Click here to monitor SSC
SQLServerCentral is supported by Red Gate Software Ltd.
 
Log in  ::  Register  ::  Not logged in
 
 
 

Changing a Non-IDENTITY column to IDENTITY and vice versa

By Thomas Pieries, (first published: 2008/02/21)

Changing from Non-IDENTITY to IDENTITY and vice versa

In my career I have come across many situations where it was required to include/remove the Identity Property to/from a column at a latter stage of the development cycle due to some flaw.

If a sequence number is manually maintained, it would require the application to have a separate logic. The change-over will require extra effort and additional over heads. The obvious workaround for this would be to introduce an Identity Column to the table which will not require any additional effort or cost. The main disadvantage in it is that it cannot be updated.

Before SQL Server 2005 was introduced there were only two methods to add an Identity Column to a table through TSQL. There is no DDL statement that assists with altering a column to an Identity and vice versa. The two methods are as follows.

I will be using the following table structure in the explanation:

CREATE TABLE SOURCE_TB
(
  
ID INT NOT NULL 
  ,
DATE DATETIME 
  
,COST MONEY )

100,000 records were inserted to the table SOURCE_TB when testing was carried out

Method 1 - Adding a new Identity column to the existing table.

The thinking behind this is to introduce a new column (SOURCE_TB.ID_II) to the SOURCE_TB table with the Identity and remove the column SOURCE_TB.ID.

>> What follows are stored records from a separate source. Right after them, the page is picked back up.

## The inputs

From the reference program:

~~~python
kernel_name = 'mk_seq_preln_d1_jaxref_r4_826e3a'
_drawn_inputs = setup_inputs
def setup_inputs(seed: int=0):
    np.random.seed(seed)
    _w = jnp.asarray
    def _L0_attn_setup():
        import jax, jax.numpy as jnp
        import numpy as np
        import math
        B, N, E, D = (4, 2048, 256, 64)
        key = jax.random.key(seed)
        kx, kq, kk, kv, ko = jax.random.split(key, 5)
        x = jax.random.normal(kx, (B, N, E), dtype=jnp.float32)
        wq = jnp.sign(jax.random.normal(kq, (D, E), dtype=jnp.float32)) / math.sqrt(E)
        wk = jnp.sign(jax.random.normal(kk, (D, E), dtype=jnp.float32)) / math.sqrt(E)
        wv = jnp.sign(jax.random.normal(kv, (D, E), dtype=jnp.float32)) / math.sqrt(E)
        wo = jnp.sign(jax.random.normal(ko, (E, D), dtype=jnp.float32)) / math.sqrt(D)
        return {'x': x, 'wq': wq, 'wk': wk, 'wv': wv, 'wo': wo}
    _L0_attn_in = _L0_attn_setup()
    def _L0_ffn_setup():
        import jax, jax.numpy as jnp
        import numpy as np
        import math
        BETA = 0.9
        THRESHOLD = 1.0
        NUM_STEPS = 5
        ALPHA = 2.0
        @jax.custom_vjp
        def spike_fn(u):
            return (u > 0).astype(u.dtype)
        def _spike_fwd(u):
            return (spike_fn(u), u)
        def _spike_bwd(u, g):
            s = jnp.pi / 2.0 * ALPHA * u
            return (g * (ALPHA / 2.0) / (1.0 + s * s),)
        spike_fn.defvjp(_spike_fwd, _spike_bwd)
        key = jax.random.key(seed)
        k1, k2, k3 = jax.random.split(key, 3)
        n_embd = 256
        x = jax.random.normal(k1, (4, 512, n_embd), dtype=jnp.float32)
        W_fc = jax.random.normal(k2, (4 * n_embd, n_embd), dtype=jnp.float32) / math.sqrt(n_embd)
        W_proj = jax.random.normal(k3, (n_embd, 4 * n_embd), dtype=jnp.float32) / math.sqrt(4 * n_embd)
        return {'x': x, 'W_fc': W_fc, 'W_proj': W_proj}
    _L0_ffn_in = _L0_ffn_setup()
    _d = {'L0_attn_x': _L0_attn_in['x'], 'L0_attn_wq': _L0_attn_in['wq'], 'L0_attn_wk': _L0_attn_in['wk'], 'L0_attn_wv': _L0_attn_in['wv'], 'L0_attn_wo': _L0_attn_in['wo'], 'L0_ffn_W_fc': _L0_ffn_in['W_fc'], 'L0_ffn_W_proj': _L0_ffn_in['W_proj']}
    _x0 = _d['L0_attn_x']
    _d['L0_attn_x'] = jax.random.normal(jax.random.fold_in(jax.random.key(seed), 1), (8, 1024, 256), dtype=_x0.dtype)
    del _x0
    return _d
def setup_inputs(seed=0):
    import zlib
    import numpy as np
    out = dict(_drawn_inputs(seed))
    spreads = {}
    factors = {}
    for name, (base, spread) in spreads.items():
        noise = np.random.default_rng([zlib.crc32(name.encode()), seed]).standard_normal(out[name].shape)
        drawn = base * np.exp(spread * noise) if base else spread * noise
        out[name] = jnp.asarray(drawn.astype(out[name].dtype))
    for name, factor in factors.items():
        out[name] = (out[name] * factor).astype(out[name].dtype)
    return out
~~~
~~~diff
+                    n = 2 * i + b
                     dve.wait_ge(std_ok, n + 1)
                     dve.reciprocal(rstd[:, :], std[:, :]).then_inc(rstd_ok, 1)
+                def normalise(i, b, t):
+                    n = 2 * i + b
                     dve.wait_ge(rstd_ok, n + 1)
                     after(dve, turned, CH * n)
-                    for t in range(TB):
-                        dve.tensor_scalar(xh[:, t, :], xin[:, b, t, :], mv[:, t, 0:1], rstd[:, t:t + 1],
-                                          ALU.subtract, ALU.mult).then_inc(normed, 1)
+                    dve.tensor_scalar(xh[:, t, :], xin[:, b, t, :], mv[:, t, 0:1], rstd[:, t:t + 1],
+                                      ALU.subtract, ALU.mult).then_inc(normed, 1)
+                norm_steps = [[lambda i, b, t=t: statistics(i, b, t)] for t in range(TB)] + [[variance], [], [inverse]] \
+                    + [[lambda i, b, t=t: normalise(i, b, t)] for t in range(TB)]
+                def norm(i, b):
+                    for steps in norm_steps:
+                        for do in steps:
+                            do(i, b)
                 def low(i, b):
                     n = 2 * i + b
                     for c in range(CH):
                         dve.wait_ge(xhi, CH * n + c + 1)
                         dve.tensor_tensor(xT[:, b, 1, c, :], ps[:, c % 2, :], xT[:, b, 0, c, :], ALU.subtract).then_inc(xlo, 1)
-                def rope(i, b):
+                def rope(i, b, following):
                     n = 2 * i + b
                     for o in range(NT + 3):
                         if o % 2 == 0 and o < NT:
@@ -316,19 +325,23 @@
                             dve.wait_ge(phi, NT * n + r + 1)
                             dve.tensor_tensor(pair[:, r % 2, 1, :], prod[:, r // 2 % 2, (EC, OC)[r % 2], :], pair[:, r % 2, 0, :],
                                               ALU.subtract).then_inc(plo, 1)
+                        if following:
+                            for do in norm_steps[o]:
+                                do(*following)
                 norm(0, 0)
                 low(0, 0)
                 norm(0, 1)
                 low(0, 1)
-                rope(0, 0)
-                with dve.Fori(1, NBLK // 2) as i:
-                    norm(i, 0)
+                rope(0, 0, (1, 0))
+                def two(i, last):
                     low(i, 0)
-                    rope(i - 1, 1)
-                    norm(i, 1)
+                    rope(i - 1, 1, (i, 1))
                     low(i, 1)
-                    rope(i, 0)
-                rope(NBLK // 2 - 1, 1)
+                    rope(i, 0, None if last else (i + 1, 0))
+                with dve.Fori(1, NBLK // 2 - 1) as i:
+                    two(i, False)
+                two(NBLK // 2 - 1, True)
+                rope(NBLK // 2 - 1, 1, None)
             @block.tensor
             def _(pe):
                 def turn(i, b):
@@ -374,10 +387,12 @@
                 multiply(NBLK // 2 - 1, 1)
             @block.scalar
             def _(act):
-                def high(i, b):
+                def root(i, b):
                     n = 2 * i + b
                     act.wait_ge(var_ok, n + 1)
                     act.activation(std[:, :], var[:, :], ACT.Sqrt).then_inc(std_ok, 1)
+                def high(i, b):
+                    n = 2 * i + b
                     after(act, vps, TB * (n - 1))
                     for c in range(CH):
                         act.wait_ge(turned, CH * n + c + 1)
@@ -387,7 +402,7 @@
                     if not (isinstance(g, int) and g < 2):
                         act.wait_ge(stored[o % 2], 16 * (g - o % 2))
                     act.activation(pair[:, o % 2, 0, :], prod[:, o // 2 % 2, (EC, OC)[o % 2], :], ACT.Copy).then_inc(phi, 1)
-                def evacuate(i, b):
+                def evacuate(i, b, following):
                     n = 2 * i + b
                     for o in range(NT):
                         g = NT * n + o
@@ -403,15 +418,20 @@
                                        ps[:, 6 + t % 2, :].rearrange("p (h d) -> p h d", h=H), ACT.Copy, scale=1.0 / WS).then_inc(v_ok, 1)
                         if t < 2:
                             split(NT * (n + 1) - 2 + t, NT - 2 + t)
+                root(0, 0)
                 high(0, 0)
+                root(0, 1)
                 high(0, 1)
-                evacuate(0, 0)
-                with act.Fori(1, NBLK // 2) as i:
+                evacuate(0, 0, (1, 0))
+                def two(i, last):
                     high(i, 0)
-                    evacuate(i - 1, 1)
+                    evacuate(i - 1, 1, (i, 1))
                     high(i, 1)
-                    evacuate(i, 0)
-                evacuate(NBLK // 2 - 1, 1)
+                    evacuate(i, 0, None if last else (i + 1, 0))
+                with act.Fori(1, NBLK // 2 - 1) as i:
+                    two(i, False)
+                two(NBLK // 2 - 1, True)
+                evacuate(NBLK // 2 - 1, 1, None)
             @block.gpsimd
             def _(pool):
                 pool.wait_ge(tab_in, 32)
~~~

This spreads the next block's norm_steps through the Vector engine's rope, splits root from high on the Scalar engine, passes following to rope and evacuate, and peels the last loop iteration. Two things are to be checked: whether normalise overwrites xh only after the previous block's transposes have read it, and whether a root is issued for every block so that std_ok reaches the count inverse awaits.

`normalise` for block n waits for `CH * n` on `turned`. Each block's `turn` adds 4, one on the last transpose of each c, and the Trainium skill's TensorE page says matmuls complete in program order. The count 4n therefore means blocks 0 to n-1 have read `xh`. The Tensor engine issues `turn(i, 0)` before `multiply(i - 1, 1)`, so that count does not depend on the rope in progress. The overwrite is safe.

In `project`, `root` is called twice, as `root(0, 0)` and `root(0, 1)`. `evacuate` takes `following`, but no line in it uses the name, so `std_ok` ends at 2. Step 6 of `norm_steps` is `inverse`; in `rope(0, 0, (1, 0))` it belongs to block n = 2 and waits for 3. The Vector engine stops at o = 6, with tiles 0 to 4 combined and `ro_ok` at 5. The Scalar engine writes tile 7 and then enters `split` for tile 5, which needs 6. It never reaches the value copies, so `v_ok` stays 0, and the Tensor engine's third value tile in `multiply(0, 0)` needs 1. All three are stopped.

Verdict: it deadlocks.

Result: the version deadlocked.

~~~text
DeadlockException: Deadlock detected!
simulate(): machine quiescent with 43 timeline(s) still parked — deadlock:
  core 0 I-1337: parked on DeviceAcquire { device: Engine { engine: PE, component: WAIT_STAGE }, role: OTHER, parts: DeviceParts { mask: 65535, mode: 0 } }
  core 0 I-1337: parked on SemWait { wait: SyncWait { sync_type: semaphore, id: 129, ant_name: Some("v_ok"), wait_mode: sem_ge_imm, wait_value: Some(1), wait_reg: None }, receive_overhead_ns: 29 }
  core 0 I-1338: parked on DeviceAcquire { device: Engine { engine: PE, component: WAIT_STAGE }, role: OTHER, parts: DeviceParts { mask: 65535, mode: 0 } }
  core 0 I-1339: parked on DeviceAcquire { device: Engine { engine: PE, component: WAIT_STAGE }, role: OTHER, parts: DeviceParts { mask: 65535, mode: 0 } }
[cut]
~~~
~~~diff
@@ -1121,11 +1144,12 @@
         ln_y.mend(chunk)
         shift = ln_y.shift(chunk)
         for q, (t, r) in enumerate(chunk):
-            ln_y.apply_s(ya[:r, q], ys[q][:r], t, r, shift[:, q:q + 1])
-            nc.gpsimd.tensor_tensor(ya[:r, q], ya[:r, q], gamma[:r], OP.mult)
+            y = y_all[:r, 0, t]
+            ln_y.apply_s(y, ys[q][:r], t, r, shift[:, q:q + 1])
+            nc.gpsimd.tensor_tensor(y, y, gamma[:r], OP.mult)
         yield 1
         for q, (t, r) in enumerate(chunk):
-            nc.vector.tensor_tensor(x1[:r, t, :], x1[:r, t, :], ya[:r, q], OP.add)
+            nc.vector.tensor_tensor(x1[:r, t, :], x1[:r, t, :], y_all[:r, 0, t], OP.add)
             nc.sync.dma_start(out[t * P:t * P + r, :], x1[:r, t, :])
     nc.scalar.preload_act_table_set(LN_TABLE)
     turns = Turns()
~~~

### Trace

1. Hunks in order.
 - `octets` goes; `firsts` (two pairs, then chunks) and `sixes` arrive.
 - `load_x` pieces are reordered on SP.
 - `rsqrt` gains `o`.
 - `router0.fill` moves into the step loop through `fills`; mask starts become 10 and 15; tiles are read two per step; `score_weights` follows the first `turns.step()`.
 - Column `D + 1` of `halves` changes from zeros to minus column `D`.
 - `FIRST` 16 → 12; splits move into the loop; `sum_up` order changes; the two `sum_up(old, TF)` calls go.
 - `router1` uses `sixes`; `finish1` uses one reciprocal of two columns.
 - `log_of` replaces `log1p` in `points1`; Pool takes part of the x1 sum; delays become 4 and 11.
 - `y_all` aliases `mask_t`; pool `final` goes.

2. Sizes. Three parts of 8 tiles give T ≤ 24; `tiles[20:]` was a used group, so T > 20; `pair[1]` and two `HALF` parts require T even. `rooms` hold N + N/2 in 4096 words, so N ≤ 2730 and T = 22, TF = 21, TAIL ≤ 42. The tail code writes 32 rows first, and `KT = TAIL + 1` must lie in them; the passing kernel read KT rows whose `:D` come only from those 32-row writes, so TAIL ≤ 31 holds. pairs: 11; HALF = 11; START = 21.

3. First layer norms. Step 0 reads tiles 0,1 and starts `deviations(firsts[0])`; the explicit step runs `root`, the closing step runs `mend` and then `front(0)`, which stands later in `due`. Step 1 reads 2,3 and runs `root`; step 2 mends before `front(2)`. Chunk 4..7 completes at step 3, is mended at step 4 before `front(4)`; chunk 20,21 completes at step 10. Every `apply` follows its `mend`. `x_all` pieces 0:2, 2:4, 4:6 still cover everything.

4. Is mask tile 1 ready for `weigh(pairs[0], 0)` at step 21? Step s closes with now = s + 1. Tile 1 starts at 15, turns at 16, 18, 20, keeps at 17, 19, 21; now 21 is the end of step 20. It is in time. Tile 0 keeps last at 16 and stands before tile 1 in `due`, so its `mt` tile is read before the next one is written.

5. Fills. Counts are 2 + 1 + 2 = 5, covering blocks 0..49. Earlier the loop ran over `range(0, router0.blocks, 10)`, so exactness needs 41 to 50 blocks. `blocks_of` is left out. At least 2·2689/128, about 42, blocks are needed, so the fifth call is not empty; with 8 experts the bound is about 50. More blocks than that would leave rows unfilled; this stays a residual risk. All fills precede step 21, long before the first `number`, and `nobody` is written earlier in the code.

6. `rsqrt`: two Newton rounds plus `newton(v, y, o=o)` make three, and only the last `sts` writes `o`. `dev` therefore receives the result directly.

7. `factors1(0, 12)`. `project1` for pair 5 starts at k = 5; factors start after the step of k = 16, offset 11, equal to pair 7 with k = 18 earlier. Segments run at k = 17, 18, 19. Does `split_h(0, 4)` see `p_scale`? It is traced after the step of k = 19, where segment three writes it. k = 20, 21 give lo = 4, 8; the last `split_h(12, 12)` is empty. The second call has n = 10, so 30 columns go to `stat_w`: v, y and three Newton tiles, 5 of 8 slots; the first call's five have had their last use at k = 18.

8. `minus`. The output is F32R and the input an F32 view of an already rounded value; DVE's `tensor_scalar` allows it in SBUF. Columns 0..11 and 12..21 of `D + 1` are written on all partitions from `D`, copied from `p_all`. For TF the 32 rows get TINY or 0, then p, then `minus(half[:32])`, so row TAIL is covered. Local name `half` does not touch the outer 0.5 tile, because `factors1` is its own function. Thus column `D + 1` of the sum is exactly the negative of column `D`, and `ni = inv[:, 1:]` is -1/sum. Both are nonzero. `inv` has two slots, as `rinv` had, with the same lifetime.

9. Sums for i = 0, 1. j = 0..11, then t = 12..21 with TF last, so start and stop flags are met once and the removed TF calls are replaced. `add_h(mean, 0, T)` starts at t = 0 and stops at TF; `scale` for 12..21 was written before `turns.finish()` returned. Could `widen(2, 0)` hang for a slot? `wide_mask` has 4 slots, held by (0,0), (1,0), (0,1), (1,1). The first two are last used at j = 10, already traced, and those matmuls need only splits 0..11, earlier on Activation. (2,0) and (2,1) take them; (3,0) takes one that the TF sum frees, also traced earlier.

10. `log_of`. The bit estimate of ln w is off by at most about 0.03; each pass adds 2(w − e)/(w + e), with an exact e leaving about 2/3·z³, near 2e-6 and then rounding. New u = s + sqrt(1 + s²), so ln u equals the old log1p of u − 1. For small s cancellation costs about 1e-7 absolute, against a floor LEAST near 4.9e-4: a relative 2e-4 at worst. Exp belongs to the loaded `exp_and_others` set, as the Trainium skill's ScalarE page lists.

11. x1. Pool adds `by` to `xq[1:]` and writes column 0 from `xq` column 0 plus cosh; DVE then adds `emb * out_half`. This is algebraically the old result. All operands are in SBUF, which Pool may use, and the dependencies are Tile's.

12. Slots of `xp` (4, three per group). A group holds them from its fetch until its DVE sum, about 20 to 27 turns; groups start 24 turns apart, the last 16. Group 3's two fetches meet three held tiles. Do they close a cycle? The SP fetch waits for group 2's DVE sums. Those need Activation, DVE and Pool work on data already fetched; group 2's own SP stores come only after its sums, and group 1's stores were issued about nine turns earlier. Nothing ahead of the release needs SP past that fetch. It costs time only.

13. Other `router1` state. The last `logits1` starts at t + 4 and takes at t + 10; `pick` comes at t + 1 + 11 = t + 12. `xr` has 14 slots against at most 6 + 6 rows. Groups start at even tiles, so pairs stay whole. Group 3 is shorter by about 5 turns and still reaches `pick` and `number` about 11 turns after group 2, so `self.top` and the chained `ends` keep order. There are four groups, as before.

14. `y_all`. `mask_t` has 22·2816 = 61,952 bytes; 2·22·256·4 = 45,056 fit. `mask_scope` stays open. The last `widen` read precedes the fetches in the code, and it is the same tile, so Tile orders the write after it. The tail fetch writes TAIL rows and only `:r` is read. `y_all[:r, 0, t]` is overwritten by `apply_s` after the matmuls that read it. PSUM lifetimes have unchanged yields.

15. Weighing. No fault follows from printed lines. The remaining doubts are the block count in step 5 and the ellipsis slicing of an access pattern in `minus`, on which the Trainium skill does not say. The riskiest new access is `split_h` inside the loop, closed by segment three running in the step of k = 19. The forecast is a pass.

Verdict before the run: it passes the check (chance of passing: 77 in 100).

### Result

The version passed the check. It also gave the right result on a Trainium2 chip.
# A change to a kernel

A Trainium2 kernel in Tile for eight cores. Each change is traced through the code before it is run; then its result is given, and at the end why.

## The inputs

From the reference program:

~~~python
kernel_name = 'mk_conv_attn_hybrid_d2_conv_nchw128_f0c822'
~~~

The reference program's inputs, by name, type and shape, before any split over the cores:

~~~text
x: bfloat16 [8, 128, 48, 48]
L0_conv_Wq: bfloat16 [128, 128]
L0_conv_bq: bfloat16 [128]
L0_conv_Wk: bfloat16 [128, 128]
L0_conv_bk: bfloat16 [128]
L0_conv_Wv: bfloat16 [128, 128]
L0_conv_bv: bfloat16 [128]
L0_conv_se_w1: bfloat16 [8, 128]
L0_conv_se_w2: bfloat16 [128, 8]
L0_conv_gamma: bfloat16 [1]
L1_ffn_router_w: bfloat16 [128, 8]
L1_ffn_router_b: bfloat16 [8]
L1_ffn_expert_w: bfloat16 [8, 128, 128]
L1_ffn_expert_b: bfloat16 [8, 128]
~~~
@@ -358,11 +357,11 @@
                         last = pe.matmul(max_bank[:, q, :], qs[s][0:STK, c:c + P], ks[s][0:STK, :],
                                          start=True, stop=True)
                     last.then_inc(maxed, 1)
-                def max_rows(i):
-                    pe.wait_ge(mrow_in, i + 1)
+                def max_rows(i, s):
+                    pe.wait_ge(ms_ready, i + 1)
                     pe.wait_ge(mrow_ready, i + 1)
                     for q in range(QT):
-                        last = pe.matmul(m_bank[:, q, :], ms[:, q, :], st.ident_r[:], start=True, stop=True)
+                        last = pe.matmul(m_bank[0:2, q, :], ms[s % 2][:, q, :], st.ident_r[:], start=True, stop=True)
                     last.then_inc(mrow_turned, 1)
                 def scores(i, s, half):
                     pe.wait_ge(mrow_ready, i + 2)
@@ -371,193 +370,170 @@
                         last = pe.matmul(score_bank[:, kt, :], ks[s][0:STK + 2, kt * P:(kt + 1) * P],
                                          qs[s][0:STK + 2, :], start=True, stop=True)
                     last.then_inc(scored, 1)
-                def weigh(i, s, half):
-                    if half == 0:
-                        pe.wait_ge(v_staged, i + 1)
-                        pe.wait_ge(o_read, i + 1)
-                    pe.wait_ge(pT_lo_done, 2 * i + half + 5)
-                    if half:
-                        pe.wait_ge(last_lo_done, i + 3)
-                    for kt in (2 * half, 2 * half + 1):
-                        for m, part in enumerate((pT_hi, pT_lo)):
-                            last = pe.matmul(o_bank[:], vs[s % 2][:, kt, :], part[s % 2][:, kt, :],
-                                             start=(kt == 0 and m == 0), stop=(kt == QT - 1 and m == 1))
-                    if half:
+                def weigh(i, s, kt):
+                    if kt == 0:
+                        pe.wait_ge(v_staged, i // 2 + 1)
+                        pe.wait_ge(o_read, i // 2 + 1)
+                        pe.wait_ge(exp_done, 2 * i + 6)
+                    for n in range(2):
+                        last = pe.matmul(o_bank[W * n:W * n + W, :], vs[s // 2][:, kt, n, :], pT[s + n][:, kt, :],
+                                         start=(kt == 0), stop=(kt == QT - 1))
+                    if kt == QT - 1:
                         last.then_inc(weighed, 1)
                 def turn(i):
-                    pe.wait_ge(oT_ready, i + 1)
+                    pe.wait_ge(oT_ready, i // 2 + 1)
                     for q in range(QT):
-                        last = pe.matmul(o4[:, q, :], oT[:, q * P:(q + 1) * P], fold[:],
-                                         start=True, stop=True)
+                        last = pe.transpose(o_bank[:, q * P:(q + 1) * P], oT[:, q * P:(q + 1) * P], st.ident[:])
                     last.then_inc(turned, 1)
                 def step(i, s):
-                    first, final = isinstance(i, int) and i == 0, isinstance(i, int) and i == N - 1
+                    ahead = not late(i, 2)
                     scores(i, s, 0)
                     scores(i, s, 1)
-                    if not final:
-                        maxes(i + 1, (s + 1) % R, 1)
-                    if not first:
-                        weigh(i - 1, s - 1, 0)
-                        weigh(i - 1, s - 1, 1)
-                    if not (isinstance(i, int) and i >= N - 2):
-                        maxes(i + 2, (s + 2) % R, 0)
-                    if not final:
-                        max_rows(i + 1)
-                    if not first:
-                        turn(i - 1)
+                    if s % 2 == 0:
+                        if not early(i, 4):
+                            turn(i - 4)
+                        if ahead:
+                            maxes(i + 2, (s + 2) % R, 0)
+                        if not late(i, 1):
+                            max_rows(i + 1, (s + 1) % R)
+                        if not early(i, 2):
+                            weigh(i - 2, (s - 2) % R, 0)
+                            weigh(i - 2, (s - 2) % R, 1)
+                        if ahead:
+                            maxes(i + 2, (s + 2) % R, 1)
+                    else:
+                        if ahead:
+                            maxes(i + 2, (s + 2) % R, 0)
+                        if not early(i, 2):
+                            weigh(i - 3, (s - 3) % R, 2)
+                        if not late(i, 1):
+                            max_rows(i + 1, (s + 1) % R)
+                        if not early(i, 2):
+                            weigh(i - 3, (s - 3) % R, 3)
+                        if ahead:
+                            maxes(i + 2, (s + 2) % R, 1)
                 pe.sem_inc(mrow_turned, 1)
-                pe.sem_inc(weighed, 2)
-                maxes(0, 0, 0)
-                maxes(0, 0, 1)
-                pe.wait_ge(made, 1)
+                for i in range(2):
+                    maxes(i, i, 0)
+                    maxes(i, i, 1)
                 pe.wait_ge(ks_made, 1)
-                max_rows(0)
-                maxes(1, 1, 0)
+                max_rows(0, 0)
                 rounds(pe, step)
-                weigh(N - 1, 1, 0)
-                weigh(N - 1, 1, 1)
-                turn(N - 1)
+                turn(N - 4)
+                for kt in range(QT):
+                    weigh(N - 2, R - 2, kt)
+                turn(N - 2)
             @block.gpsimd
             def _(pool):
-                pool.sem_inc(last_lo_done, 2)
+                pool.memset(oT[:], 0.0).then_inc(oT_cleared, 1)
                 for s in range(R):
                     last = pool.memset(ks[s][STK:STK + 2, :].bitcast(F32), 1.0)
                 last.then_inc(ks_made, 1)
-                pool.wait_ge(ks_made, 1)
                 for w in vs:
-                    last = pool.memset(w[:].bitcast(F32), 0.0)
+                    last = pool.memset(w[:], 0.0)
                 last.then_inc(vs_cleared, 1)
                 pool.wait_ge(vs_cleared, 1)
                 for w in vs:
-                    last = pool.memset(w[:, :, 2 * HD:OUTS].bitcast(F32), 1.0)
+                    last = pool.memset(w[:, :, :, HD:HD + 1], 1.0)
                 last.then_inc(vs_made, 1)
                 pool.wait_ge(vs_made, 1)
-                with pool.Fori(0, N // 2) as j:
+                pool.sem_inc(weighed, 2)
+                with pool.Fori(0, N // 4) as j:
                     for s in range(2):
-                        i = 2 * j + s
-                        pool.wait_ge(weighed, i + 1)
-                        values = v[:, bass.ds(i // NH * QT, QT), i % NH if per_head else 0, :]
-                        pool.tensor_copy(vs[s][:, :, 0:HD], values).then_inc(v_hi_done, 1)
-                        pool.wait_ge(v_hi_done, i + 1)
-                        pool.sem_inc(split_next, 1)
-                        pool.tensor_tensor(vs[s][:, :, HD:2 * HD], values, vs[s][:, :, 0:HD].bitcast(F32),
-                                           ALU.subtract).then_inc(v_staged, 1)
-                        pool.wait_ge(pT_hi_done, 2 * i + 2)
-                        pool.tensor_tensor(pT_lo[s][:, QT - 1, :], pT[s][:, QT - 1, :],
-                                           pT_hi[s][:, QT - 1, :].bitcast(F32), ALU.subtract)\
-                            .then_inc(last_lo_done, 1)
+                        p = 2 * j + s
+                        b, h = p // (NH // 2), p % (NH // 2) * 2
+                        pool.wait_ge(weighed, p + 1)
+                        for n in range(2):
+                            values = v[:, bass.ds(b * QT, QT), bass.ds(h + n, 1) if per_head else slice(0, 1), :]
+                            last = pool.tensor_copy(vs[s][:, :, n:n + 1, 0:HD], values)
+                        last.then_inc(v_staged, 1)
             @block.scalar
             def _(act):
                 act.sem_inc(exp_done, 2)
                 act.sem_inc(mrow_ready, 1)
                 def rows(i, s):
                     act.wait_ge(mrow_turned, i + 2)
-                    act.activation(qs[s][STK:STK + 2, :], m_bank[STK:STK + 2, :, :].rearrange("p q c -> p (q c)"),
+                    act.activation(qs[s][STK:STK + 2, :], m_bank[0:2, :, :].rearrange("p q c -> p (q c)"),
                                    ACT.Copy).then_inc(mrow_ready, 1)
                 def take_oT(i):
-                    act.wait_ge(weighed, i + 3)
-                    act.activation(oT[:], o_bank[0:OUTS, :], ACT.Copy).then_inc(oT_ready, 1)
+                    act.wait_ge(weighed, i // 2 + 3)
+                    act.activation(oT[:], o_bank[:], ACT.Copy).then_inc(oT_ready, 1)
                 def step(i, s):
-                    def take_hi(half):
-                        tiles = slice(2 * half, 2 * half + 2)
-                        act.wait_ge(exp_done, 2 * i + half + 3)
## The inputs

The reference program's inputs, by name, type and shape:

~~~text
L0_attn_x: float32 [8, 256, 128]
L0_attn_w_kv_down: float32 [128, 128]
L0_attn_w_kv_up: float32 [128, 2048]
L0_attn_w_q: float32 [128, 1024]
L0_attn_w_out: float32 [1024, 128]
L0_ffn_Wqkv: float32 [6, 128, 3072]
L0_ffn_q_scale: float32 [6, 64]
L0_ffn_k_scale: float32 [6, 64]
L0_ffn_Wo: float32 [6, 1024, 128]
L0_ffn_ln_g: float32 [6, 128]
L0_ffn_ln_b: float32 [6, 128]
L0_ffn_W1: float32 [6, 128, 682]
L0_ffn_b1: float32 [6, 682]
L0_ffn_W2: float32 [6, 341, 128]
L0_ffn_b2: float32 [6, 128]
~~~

Following are the steps that could be followed:

  • Add a new identity field SOURCE_TB.ID_II

  • Drop all related objects ex. Indexes, Foreign Keys, Primary Keys that have been created on SOURCE_TB.ID

  • Drop the field SOURCE_TB.ID

  • Change the name of SOURCE_TB.ID_II to SOURCE_TB.ID

  • Recreate all Foreign Keys, Primary Keys and other constraints that were dropped in step 2

The Code

ALTER TABLE SOURCE_TB ADD ID_II INT IDENTITY(1,1)
ALTER TABLE SOURCE_TB DROP COLUMN ID
EXEC sp_rename 'SOURCE_TB.ID_II' ,'ID','COLUMN'

The following counters were gathered from the profiler:

  Duration CPU Reads Writes
Adding the column Source.ID_II 7,957,414 7,422 38,657 451
Dropping the Column Source.ID 20,089 0 28 2
Rename the Column Source.ID_II to Source.ID 296,194 0 194 0

Disadvantages

  • Depending on the size of the row there could be a possibility of a page split

  • The columns will not be in the original order when SOURCE_TB is created.
    Originally the order of the columns would be ID, Date and Cost and after including the Identity column the order will change to Date, Cost and ID. Assume that the application code didn’t explicitly specify the column name when retrieving data from the Data Base through a record set. As the fields are not retrieved in the same order as before the application may generate an error.

  • If there are any gaps in SOURCE_TB.ID field, this could create a referential integrity problem if it is a referenced key
    The work around for this would be a cumbersome task:

    • Before the SOURCE_TB.ID is dropped you need to identify existing gaps

    • After the SOURCE_TB.ID_II is renamed to SOURCE_TB.ID an update needs to be done on all the referencing tables to avoid any integrity issues.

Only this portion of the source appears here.